Sendika temsilcileri tarafından hazırlanan ortak açıklamada Milli Eğitim Bakanı Yusuf Tekin’in istifa etmesini isteyen eğitimciler şunları söylediler:
CAN KORKUSUYLA EĞİTİM OLMAZ; YAŞAMAK İSTİYORUZ!
Savaşlarda bile hedef alınmaması üzerine uluslararası anlaşmalar olan, dünyanın en güvenli mekanları olması gereken okullar, Türkiye’de şiddet sarmalının kucağına itilmiştir.
İstanbul Eyüpsultan’daki özel bir lisede dehşet filmlerini aratmayan bir silahlı saldırının yaşanması ve bu saldırı sonucunda bir eğitimcimizin yaşamını yitirmesi, okullarımızın güvenlik açısından geldiği son durumu da gözler önüne sermiştir.

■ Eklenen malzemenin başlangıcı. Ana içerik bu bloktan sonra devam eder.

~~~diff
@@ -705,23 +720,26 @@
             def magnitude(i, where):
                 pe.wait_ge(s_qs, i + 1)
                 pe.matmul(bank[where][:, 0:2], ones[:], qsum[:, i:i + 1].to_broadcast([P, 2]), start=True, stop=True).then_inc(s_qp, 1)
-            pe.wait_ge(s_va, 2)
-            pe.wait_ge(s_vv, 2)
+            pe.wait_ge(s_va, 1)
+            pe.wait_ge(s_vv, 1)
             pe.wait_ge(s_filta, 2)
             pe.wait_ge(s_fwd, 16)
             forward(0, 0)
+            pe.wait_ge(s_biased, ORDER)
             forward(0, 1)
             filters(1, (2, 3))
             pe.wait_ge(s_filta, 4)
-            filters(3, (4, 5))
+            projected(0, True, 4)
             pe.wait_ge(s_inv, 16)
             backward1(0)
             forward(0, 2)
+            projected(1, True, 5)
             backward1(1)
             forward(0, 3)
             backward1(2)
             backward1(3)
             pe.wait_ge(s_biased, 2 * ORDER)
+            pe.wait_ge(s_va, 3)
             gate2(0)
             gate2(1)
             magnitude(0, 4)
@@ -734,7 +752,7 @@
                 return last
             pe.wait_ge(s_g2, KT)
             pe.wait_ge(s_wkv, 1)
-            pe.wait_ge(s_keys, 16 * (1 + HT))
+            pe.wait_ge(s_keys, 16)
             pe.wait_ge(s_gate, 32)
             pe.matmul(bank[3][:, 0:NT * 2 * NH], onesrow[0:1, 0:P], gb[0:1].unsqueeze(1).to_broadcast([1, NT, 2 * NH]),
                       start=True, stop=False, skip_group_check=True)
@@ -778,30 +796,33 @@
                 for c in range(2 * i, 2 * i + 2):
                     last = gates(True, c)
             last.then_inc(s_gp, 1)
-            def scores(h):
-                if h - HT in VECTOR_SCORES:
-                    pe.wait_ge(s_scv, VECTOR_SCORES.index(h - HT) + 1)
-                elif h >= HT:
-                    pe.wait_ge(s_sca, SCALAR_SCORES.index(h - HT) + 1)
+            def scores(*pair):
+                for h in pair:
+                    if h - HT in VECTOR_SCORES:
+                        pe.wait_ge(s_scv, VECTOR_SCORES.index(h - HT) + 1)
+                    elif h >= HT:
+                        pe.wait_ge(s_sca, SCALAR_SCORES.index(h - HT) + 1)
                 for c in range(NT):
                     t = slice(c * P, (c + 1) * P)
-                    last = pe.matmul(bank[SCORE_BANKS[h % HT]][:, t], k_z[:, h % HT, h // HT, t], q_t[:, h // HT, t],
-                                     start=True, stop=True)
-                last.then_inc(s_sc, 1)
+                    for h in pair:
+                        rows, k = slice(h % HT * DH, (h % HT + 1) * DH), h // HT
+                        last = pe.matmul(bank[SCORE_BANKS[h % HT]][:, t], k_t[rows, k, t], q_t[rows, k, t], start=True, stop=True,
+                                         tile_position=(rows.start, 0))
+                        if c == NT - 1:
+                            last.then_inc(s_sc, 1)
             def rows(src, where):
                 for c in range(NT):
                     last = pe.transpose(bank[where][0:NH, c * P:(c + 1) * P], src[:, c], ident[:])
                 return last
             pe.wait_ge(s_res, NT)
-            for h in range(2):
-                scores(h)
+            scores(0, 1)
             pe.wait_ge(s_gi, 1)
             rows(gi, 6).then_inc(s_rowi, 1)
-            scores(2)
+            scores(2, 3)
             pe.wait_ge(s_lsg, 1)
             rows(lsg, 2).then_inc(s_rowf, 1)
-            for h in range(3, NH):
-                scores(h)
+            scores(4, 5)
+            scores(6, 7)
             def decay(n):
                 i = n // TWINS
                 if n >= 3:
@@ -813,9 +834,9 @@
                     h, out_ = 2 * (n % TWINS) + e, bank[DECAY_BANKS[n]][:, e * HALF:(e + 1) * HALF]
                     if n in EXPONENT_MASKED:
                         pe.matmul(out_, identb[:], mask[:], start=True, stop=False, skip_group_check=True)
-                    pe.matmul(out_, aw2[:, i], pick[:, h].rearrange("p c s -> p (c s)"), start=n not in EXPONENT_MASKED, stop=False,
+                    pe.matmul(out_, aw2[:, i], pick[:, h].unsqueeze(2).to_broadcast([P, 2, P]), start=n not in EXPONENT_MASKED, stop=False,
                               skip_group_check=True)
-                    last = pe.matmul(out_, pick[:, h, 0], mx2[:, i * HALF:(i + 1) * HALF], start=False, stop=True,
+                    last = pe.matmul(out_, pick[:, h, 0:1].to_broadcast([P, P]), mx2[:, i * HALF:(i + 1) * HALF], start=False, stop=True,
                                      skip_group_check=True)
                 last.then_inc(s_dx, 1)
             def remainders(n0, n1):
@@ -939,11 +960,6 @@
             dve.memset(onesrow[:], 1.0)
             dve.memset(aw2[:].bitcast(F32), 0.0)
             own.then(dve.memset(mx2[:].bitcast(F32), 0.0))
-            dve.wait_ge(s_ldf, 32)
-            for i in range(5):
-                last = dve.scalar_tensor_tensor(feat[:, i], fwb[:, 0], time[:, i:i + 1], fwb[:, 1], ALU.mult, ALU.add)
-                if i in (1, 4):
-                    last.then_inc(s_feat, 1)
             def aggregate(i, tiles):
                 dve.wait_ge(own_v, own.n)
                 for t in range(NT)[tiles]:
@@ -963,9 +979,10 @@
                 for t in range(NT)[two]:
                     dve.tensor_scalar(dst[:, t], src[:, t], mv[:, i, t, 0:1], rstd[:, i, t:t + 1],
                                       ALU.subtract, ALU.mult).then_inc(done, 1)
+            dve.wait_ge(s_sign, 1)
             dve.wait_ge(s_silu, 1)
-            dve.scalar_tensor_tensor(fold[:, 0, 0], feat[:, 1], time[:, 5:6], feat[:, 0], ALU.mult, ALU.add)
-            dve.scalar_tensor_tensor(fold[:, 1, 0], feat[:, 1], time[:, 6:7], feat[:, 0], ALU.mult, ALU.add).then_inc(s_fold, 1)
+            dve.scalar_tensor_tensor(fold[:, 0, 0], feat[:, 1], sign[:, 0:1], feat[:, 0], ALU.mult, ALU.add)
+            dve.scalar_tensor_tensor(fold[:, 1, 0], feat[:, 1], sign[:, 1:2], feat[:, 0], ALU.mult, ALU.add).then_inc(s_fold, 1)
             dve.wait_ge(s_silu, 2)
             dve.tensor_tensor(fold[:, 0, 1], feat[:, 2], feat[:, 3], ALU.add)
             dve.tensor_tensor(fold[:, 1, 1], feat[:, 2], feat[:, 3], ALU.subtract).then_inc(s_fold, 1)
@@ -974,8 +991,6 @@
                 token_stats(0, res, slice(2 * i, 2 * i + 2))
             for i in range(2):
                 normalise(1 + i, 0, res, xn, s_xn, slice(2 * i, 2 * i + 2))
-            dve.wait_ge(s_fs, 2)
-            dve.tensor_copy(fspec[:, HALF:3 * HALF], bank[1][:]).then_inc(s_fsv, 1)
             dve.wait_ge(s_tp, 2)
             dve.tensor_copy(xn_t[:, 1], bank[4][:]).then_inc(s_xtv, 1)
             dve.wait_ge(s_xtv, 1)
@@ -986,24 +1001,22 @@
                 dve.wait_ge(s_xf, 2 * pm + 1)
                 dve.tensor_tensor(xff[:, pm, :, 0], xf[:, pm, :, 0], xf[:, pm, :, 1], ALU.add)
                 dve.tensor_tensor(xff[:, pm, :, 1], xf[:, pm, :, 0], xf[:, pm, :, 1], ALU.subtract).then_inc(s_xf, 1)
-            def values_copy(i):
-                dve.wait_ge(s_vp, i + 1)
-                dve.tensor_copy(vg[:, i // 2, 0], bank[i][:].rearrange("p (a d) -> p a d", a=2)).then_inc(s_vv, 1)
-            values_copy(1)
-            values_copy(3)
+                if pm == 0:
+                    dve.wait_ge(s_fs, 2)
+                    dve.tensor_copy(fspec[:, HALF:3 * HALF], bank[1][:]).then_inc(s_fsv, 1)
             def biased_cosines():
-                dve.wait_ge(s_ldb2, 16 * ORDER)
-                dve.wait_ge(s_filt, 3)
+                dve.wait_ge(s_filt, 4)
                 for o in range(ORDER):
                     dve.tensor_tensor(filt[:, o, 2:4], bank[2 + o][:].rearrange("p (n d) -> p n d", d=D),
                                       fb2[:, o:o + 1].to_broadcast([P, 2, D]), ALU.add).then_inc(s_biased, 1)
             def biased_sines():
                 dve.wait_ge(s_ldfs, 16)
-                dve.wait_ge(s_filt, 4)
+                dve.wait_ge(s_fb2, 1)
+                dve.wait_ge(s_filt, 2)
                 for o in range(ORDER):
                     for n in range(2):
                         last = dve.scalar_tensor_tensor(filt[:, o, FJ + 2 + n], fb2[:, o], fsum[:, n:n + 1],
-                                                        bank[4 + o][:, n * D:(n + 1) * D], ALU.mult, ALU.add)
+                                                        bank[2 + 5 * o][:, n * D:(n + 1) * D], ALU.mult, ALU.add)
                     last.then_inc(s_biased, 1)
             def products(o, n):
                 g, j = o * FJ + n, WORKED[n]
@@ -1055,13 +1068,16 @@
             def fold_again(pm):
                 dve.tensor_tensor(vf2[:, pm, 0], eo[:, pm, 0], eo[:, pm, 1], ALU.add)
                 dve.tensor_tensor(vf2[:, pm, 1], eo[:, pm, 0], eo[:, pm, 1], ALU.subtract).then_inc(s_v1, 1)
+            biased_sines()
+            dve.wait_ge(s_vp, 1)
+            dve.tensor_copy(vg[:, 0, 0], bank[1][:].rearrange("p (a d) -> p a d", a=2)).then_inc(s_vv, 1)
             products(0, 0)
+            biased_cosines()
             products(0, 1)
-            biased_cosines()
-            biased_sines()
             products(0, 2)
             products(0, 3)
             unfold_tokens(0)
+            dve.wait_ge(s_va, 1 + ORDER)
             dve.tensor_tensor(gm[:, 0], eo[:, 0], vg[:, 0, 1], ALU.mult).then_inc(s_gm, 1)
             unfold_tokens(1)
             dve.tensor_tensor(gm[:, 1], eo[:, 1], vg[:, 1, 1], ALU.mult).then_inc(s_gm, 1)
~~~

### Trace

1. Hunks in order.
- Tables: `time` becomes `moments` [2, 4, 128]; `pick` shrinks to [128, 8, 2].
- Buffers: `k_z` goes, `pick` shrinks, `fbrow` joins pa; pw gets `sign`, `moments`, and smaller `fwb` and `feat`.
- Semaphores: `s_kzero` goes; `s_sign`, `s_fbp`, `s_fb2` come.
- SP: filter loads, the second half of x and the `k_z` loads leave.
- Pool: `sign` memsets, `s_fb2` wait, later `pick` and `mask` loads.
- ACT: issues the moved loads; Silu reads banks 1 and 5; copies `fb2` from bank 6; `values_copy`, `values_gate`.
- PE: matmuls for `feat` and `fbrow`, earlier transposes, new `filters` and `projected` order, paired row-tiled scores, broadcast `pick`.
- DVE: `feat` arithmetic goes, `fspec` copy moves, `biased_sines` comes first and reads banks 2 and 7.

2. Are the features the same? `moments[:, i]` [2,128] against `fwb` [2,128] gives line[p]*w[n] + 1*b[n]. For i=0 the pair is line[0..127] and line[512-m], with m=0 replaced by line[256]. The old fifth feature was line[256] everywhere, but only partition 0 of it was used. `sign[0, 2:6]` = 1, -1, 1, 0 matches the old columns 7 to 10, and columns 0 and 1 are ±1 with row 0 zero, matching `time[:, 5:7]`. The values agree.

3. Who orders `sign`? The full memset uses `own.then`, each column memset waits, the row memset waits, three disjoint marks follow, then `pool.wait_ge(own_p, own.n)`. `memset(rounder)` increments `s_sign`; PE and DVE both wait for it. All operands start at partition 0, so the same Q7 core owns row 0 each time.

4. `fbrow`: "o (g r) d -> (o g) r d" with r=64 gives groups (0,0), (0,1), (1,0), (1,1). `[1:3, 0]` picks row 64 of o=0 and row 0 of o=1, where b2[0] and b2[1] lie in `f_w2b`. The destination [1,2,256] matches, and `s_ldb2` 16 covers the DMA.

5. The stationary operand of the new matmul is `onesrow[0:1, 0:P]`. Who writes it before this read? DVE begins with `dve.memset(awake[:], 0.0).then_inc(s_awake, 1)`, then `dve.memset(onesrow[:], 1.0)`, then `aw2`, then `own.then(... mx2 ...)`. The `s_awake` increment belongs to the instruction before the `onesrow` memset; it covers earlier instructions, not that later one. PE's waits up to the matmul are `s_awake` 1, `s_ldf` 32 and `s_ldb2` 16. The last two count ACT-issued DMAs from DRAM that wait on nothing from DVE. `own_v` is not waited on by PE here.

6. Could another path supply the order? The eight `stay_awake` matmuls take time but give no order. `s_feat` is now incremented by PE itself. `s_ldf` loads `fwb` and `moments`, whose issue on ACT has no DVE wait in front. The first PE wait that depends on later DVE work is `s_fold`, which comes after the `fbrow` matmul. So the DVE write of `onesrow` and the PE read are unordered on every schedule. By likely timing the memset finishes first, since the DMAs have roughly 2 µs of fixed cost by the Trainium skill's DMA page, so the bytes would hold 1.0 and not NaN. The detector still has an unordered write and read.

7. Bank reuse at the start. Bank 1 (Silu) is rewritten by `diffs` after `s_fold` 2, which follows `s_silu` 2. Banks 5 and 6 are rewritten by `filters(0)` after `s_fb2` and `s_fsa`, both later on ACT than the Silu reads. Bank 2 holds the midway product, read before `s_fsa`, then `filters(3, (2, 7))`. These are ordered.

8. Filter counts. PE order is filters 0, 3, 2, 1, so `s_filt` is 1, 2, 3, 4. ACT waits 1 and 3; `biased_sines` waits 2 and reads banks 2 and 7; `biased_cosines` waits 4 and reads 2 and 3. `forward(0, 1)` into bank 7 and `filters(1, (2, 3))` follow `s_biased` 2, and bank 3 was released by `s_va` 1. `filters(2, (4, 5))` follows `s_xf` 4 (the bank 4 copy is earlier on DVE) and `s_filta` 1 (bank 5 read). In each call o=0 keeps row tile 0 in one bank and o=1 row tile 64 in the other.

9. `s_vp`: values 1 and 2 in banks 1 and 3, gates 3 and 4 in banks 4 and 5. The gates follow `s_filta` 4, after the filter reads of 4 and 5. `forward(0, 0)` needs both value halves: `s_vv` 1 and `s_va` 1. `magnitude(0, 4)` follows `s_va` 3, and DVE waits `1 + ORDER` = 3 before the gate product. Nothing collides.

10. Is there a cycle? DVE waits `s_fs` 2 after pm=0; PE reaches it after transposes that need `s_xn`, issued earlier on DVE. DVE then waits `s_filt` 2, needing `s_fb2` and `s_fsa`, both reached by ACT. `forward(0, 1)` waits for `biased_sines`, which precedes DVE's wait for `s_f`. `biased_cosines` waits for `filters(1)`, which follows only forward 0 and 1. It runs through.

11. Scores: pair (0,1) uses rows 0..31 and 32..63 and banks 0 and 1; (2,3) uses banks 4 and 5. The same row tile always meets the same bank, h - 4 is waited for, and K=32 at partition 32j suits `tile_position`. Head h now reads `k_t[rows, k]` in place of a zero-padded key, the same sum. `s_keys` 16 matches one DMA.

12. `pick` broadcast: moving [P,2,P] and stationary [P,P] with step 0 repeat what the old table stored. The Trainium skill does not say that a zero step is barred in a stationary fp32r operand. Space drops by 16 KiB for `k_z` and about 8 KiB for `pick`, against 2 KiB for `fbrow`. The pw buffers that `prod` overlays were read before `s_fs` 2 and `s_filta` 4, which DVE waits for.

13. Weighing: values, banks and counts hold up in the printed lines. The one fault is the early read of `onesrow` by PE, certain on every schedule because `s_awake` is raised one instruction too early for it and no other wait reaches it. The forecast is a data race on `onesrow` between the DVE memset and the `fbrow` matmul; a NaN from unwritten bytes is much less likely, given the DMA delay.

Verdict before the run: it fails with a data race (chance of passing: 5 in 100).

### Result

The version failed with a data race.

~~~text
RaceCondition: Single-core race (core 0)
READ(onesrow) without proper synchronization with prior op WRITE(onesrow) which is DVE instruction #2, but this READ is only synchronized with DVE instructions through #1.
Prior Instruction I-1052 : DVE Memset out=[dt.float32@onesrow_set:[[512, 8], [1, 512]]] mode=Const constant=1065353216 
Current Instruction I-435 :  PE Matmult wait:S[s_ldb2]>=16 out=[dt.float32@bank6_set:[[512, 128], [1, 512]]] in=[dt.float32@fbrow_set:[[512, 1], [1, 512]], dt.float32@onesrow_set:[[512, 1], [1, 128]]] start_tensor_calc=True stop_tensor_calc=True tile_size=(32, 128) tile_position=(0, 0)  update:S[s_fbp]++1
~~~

Okuluyla, öğretmeniyle ve müdürüyle yaşadığı sorunlar nedeniyle, yönetmelikler çerçevesinde okuldan atılan bir öğrenci, 5 ay önce atıldığı okula silahla girmiş ve okul müdürünü makam odasında kurşun yağmuruna tutmuştur. Silahlı saldırı sonucunda ağır yaralanan okul müdürü İbrahim Oktugan, ne yazık ki ağır yaralı olarak kaldırıldığı hastanede hayatını kaybetmiştir.
5 el silah sesini duydukları için öğrenciler ve öğretmenler koridora doluşmuşken, burada başka bir canın daha kaybedilmemesi bu elim olayın tek tesellisi olmuştur.
Şimdi Eğitim Sendikaları olarak soruyoruz:
“İtibardan tasarruf” olmuyor da güvenlikten olur mu?! Gerekli adımların atılması için daha kaç eğitim emekçisinin, kaç öğrencinin can vermesi gerekiyor?
İktidarın plansızlığı sebebiyle ülkenin demografik yapısı ve güvenliği ciddi risk altındadır. Planlama ve rehabilitasyon süreçleri sağlıklı işletilmediği için güvenlik anlamında ciddi sorunlar yaşanmaktadır. Bu güvenlik açığının faturası bizlerin canı mı olacaktır?
Bu sorulara yanıt vermeden bizler başsağlığı dileyecek hiçbir yöneticinin samimiyetine ve ciddiyetine inanmıyoruz.
Sendikalar olarak altını çiziyoruz: Okulda şiddet olaylarındaki korkutucu tırmanışı engellemek için atılması gereken acil adımlar vardır:
Özel ya da devlet okulu ayırmaksızın, tüm okulların güvenliği derhal sağlanmalıdır. Devleti yönetenler hem devlet okullarını güvenli hale getirmeli, kadrolu güvenlik personeli atamalı ve giriş kapılarına dedektörler koymalıdır. Özel okullarda da aynı güvenlik önlemlerinin alınması şart koşulmalı ve bu konuda sıkça denetim yapılmalıdır.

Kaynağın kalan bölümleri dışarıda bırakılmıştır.